Data records:
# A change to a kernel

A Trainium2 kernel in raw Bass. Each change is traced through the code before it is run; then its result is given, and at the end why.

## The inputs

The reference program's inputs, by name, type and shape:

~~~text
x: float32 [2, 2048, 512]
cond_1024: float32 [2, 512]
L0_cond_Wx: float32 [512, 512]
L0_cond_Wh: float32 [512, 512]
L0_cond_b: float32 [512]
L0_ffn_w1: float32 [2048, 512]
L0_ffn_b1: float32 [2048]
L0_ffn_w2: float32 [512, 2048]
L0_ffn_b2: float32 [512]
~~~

Work item:
Your response should be the lines of the entries above that include the string "kernel".

Result for this task:
# A change to a kernel
A Trainium2 kernel in raw Bass. Each change is traced through the code before it is run; then its result is given, and at the end why.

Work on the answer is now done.